Bulk Deletion in Outlook on the Web

Outlook on the web (the browser version) handles mass deletion slightly differently.

  • Hover over an email and check the checkbox that appears on the left
  • Once one checkbox is selected, checkboxes appear on all visible emails
  • At the top of the list, click the "Select all" checkbox — this selects all visible emails on the current page
  • A prompt often appears asking if you want to "Select all conversations in [folder]" — confirming this extends the selection to the entire folder, not just what's visible
  • Click Delete

This "select all conversations" prompt is important. Without confirming it, you may only be deleting what's currently loaded on screen, not the full folder contents.

What Happens After You Delete — and What to Watch For

Deleted emails in Outlook typically move to Deleted Items, not disappear immediately. This is a safety net, but it also means your mailbox size doesn't shrink until you empty that folder.

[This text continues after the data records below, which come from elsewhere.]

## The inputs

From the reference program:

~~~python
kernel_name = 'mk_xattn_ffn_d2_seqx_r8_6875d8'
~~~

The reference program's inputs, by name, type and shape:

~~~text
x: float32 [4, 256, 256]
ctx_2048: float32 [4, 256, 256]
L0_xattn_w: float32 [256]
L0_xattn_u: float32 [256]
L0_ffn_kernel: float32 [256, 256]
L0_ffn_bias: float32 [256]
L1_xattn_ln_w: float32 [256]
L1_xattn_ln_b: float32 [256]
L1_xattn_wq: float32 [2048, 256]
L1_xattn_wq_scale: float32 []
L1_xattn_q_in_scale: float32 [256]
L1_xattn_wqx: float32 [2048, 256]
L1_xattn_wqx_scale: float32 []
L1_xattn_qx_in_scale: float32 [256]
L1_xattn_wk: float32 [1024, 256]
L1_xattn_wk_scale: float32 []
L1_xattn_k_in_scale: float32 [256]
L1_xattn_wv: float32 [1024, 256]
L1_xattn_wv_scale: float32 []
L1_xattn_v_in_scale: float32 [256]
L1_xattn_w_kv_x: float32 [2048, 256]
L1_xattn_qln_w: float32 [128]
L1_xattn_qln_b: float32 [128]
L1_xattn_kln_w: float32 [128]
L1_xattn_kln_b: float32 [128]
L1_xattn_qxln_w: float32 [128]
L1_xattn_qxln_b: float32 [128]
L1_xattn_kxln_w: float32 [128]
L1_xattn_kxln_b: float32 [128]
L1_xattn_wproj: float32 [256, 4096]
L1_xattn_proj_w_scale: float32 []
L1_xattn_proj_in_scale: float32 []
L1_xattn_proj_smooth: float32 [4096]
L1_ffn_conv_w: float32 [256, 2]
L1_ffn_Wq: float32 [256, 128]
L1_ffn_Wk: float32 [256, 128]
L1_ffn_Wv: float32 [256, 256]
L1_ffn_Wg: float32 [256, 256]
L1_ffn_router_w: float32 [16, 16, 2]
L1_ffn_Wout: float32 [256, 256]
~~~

A few variables affect what happens next:

FactorImpact
Account type (Exchange, IMAP, Outlook.com)Affects retention policies and recovery windows
Admin or IT policiesMay restrict permanent deletion or enforce archiving
Mailbox size limitsDeletion may be needed to free up storage quota
Sync behaviorIMAP deletions may or may not sync to the server immediately

Archiving vs. deleting is a distinction worth understanding. Outlook's Archive feature moves emails out of your inbox to an archive folder (or .pst file) rather than deleting them. If your goal is to reduce clutter without losing emails, archive is the better tool. If your goal is to permanently remove emails, deletion followed by emptying Deleted Items is the path.

The Variables That Shape Your Approach

How you should mass delete depends on factors specific to your setup. Someone managing a personal Outlook.com inbox with years of accumulated newsletters faces a different task than someone using a corporate Microsoft 365 account governed by IT retention policies. A user on the desktop app has more filtering precision than someone working entirely from a phone.

The right combination of selection methods, folder management, and search filters shifts depending on which Outlook version you're running, what your account allows, and how precisely you need to sort what stays versus what goes.